What I’ve Been Reading Lately…

Demon Copperhead, Barbara Kingsolver

When Kingsolver won her second Women’s Prize for this book, I have to admit that I rolled my eyes, because it was just so predictable. I don’t begrudge Kingsolver her recognition – she writes really good books – but I guess I just hate the predictable. And of course, Demon Copperhead was exceptional in a really predictable way. Demon is a boy born in the West Virginia coal mining towns to a dead father and a drug-addicted mother, and his fight for survival is heartbreaking. He is at once tender and hardened, naïve and old for his age. After his mother’s death and a distressing stint in foster care, he sets off on his own at the ripe old age of 12 to find his paternal grandmother, which changes his life forever, in ways both good and bad. His redemption is the hardest fight of his life, and an arc both unsurprising and yet still disappointing considering what was going on in West Virginia in the early 2000s – the opioid epidemic. Kingsolver has written another epic tome that is both heartrending and heartwarming, in equal measure.

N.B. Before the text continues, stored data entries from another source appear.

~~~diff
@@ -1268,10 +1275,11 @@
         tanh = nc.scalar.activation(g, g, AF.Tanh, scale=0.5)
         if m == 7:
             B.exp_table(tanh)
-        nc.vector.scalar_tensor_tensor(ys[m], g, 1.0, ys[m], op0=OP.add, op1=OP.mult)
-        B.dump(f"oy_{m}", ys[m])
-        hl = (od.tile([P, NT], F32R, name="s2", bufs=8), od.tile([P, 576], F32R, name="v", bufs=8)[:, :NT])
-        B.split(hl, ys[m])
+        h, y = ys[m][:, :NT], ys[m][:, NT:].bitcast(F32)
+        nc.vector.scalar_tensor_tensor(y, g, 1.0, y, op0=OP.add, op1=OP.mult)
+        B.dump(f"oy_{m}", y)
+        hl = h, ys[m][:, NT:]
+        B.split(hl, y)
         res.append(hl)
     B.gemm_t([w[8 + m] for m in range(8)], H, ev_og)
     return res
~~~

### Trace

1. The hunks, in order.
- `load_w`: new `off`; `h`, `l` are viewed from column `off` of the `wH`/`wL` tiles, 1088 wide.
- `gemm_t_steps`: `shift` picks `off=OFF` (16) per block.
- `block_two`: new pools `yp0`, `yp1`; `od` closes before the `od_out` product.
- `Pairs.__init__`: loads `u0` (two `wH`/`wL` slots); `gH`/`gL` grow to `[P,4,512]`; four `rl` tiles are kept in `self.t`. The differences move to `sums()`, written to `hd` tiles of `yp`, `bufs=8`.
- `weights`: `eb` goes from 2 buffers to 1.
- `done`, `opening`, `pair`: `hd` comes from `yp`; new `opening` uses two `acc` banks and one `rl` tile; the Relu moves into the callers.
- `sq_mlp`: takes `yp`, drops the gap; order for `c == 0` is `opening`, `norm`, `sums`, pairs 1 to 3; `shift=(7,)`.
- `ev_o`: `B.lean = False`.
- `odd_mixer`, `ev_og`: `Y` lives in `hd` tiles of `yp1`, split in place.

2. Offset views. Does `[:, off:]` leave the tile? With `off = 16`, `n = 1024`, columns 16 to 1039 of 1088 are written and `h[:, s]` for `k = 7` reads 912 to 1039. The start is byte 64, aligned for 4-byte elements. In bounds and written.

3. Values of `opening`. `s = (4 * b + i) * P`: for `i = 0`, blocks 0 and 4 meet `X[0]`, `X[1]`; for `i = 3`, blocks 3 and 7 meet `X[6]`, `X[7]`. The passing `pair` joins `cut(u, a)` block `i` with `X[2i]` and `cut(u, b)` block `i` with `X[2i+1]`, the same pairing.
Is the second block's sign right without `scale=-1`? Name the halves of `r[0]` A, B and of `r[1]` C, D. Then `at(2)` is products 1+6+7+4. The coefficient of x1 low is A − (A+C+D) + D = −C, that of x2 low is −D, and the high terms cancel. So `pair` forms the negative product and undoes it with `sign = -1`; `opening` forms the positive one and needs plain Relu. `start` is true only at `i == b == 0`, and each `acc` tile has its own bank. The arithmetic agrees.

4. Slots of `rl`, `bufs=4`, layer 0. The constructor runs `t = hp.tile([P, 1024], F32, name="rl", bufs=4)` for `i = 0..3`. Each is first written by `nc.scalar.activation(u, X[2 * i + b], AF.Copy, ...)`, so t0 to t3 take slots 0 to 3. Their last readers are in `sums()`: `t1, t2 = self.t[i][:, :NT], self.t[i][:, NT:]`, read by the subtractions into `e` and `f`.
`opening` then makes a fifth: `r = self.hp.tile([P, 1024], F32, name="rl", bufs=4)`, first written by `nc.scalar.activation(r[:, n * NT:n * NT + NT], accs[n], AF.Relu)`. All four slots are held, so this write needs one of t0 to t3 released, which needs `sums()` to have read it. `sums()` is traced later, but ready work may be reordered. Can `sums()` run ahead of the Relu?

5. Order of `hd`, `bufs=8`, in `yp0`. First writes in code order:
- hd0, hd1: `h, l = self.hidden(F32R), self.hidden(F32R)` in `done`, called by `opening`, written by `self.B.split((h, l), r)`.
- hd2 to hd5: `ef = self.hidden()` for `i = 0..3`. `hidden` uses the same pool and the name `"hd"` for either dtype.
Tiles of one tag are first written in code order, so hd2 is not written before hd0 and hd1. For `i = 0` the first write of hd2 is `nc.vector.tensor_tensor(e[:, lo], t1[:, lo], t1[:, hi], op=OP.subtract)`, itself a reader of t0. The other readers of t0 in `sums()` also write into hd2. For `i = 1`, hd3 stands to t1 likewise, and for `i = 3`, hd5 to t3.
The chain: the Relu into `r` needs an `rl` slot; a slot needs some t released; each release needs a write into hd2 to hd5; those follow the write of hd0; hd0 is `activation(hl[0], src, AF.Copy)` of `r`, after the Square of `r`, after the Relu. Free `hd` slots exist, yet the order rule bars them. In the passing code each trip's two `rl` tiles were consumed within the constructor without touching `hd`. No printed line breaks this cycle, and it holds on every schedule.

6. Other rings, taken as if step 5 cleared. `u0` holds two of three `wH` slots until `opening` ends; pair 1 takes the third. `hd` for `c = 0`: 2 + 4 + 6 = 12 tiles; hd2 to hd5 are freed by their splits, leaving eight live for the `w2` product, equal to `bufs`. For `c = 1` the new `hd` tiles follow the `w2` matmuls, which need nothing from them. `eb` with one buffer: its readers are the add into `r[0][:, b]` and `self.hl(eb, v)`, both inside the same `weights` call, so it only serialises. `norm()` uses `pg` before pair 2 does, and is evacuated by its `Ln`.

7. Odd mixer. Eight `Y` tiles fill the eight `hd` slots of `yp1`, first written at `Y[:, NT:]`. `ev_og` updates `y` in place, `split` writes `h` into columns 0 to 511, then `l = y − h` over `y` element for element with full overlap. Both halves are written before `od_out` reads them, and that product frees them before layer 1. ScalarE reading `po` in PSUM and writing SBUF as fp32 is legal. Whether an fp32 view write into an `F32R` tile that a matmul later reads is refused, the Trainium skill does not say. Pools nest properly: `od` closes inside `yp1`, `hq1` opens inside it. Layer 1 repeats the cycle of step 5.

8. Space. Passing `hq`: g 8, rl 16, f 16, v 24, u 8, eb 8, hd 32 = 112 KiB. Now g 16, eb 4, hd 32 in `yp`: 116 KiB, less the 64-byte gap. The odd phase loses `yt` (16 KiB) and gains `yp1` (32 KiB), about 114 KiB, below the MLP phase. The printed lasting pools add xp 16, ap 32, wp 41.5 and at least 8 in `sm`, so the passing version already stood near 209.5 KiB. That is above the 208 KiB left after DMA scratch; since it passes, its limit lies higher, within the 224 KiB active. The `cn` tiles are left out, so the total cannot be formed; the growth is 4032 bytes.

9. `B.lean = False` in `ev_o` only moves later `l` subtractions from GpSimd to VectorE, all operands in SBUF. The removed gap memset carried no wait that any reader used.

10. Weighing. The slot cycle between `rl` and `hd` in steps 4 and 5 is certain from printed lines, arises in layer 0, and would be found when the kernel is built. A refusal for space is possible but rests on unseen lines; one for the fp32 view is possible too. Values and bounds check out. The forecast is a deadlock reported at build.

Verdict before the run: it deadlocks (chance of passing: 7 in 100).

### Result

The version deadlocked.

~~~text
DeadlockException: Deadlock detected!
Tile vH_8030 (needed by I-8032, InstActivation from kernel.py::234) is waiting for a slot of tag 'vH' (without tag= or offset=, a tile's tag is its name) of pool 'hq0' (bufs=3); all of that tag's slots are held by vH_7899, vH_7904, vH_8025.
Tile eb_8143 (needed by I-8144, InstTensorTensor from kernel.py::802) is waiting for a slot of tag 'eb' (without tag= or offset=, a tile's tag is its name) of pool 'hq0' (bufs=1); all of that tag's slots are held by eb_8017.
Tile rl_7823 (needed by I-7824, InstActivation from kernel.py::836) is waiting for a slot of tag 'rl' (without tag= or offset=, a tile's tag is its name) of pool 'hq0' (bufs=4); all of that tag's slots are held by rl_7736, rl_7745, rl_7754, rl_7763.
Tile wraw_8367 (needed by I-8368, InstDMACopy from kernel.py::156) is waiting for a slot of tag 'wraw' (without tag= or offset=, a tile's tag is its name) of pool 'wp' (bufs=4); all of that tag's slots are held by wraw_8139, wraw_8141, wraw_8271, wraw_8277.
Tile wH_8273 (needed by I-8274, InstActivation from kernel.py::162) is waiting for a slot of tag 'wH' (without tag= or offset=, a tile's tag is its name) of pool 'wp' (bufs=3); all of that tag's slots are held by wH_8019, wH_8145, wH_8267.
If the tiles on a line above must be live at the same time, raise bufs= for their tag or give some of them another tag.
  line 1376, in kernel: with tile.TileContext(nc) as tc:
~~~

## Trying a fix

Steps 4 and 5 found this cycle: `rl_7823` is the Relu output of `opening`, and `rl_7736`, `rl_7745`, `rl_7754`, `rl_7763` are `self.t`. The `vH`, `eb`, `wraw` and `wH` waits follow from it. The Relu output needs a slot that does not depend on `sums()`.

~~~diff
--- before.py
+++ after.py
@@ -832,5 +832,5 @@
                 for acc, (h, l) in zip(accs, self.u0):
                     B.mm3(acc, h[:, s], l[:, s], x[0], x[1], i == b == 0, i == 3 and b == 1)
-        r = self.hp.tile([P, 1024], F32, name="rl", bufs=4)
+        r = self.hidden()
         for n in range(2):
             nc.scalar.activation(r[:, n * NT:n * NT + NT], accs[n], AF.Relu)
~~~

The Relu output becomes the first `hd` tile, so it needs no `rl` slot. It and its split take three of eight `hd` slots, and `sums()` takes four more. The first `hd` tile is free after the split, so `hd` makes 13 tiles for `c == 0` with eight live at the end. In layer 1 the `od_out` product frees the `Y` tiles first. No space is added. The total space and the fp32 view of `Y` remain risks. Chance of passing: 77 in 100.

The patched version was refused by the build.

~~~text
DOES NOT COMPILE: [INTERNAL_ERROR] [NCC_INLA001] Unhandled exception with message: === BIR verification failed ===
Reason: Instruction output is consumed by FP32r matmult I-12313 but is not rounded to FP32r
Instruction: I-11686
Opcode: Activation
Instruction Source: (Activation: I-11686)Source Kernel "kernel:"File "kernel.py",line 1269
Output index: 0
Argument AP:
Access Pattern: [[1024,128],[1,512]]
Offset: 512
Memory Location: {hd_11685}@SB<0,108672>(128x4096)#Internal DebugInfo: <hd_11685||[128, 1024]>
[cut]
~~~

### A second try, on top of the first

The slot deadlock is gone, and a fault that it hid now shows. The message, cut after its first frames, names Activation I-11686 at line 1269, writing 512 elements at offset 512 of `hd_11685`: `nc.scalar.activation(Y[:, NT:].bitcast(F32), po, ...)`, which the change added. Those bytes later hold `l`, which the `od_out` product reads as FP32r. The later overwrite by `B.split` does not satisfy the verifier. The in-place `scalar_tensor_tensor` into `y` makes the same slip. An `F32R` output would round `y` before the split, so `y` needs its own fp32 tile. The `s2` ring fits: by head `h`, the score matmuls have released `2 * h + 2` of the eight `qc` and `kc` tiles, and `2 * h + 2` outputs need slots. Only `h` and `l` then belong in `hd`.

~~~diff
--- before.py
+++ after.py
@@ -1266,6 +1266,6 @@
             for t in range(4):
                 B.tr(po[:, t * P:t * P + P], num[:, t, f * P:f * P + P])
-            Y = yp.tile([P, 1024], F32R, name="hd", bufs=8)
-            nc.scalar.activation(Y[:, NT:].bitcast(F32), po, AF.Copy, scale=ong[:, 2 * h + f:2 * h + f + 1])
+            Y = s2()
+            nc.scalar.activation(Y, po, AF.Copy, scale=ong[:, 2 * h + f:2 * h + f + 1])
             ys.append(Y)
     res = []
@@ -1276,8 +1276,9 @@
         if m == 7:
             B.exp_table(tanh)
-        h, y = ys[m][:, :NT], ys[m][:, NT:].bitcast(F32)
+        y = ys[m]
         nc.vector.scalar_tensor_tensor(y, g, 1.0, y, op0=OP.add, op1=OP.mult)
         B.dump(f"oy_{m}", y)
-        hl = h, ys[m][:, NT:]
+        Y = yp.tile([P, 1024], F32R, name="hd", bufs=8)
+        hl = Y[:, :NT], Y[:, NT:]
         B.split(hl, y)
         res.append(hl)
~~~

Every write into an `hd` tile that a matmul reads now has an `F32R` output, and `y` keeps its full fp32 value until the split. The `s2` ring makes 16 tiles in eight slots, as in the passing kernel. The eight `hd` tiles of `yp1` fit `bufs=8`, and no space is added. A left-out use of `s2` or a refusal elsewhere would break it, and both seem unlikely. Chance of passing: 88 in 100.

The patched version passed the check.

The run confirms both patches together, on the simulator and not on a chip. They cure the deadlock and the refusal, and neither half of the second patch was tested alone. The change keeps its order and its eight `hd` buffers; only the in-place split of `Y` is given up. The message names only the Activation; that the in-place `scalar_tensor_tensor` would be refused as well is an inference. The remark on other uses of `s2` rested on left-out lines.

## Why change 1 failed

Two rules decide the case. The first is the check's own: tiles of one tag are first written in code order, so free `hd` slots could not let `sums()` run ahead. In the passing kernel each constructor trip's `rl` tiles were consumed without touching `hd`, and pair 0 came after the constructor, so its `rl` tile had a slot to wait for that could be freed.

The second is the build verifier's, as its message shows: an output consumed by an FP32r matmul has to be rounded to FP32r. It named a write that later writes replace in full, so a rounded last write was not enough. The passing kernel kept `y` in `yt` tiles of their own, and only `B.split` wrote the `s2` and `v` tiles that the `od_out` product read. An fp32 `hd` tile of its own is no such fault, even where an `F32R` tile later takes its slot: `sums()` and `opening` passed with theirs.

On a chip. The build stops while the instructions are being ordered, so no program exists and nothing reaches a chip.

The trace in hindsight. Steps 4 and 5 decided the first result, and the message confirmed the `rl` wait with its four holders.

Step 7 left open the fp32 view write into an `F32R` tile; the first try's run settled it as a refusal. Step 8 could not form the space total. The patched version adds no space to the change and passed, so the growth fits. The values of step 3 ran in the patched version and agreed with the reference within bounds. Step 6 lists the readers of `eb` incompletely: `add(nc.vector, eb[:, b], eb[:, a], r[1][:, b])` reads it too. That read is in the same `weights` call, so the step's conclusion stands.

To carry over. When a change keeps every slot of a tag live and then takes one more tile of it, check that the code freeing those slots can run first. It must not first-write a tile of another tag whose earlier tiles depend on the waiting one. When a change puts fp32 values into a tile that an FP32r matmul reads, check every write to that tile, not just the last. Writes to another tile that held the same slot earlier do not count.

Elena Knows, Claudia Piñeiro

Claudia Piñeiro is described as Argentina’s most translated author after Borges and Cortázar, no easy feat. She began with crime fiction, but with her more recent novels, including this one, she has become uncategorizable. This novel, which takes place over the course of one day, follows Elena, who suffers from advanced Parkinson’s and is trying to find out the truth about her daughter’s death. The police and everyone who knew Rita believe that she died by suicide, but Elena is convinced that it is impossible, so she sets off to the house of someone who she thinks owes her a more-than 20-year-old favor. However, she is severely constrained by her illness, and without her medicine is almost unable to move at all. After she finally arrives at her destination, she finds out that the favor she has imagined all this time does not apply, but in return receives something else to help her move forward. This novel was short but hit hard, and one can easily see how Piñeiro has become so easily liked and so well read not only among Argentinians, but also internationally as well.